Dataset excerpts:
==========
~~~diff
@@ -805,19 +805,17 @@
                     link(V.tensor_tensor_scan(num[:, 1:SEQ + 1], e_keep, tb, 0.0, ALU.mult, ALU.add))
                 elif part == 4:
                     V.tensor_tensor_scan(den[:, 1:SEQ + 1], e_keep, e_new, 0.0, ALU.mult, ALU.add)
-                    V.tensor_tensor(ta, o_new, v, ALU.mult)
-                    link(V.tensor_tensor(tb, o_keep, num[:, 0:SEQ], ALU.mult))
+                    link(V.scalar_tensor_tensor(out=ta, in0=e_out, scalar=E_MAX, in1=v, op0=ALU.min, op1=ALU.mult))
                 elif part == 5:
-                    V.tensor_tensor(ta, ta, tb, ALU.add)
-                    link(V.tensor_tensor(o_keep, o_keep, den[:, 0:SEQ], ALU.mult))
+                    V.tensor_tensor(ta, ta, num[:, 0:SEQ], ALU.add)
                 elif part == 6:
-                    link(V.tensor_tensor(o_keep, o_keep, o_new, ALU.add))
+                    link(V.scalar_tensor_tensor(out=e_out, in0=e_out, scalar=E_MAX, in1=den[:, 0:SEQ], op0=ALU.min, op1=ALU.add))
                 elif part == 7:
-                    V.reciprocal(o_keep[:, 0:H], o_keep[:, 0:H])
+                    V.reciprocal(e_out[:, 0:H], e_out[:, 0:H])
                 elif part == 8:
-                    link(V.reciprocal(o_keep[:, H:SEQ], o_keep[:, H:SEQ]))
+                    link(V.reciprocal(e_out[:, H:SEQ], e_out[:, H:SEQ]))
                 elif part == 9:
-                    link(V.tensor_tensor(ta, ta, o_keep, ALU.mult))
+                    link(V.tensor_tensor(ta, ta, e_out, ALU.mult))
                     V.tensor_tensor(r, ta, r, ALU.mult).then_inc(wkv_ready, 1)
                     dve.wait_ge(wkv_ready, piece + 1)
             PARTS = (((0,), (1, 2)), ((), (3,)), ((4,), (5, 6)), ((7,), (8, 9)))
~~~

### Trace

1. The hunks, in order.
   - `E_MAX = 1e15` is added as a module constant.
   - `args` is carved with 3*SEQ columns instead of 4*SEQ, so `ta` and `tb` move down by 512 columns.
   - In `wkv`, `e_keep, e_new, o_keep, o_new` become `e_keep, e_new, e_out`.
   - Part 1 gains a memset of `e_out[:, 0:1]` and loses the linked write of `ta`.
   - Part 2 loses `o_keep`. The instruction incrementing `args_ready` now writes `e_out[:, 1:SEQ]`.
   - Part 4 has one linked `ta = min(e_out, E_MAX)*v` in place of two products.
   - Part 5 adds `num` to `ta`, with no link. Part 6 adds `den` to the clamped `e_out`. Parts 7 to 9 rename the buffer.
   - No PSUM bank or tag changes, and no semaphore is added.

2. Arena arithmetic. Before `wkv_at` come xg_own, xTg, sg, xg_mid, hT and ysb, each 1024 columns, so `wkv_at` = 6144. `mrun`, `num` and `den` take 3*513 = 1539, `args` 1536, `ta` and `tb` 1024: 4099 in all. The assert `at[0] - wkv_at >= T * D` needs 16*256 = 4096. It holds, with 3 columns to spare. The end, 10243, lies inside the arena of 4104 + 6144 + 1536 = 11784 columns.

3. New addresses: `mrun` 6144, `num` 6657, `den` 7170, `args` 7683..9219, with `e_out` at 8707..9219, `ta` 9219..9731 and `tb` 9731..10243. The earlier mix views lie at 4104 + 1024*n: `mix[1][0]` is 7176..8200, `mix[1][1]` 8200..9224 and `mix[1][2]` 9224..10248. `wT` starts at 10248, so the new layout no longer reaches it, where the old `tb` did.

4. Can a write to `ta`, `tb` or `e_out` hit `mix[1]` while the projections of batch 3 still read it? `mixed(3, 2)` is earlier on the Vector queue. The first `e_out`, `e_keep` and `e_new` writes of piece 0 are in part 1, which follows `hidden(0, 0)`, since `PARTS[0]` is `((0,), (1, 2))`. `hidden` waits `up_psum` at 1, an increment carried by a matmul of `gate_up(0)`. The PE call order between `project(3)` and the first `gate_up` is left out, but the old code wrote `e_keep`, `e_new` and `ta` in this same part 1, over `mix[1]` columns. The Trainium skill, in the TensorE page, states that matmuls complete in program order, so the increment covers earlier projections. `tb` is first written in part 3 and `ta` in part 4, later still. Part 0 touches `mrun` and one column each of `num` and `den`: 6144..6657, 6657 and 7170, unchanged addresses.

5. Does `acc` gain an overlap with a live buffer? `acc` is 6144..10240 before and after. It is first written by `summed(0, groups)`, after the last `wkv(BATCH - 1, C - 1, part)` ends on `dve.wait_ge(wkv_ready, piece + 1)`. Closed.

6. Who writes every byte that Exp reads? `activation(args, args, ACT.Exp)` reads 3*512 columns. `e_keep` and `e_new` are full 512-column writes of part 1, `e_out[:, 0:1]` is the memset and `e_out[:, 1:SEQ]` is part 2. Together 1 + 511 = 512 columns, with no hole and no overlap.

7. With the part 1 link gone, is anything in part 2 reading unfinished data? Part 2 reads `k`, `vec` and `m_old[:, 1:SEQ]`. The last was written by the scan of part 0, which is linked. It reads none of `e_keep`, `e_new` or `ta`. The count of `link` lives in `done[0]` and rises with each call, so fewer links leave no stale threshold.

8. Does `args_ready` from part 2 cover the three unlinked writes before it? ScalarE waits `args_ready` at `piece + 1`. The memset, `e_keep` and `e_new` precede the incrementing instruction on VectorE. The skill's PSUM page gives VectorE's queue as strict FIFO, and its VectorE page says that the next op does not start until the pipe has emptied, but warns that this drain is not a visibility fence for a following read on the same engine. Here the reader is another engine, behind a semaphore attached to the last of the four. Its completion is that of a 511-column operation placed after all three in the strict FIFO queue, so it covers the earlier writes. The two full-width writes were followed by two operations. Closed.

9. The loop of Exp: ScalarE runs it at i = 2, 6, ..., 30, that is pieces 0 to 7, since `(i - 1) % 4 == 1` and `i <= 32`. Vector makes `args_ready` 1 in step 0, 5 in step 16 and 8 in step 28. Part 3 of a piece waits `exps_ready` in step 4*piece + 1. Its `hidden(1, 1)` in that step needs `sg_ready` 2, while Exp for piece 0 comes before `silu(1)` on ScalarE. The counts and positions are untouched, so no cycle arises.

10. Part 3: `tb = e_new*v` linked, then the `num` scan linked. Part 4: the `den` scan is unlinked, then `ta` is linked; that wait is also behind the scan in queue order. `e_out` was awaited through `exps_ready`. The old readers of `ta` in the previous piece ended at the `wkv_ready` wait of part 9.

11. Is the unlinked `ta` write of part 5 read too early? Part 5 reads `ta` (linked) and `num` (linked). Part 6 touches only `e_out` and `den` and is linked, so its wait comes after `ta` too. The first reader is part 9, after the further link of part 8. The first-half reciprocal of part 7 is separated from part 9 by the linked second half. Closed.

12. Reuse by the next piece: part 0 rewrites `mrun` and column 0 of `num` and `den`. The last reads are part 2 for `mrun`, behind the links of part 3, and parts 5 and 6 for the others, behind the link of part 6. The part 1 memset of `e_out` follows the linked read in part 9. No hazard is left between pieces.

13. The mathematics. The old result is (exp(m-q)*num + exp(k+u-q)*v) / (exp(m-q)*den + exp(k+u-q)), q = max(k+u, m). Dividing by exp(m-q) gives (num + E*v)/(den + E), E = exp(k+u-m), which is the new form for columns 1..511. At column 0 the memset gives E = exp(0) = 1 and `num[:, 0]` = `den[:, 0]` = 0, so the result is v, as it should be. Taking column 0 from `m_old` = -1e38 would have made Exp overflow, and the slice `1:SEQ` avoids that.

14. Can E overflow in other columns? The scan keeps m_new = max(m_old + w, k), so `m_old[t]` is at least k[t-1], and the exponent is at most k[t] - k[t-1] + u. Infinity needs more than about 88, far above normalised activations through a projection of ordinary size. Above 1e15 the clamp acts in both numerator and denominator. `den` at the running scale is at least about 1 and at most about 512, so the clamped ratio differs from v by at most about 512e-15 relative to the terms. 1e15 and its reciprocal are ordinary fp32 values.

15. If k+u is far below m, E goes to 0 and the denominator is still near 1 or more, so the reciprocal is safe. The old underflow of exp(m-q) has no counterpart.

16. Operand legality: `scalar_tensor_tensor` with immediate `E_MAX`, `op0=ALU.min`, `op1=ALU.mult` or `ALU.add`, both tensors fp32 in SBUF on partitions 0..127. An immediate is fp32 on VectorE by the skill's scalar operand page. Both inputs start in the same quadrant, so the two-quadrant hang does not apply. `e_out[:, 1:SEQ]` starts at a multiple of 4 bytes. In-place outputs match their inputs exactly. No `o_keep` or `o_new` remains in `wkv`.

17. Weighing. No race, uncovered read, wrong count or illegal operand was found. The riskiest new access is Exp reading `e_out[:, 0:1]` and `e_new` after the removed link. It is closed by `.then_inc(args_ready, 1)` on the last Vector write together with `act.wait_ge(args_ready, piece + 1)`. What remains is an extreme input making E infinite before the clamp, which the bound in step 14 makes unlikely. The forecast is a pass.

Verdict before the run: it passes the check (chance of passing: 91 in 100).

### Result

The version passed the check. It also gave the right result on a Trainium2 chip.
==========
[YOUR GOAL]: Copy all lines of the preceding data that hold the word "loses".

[ANSWER AREA]:
   - Part 1 gains a memset of `e_out[:, 0:1]` and loses the linked write of `ta`.
   - Part 2 loses `o_keep`. The instruction incrementing `args_ready` now writes `e_out[:, 1:SEQ]`.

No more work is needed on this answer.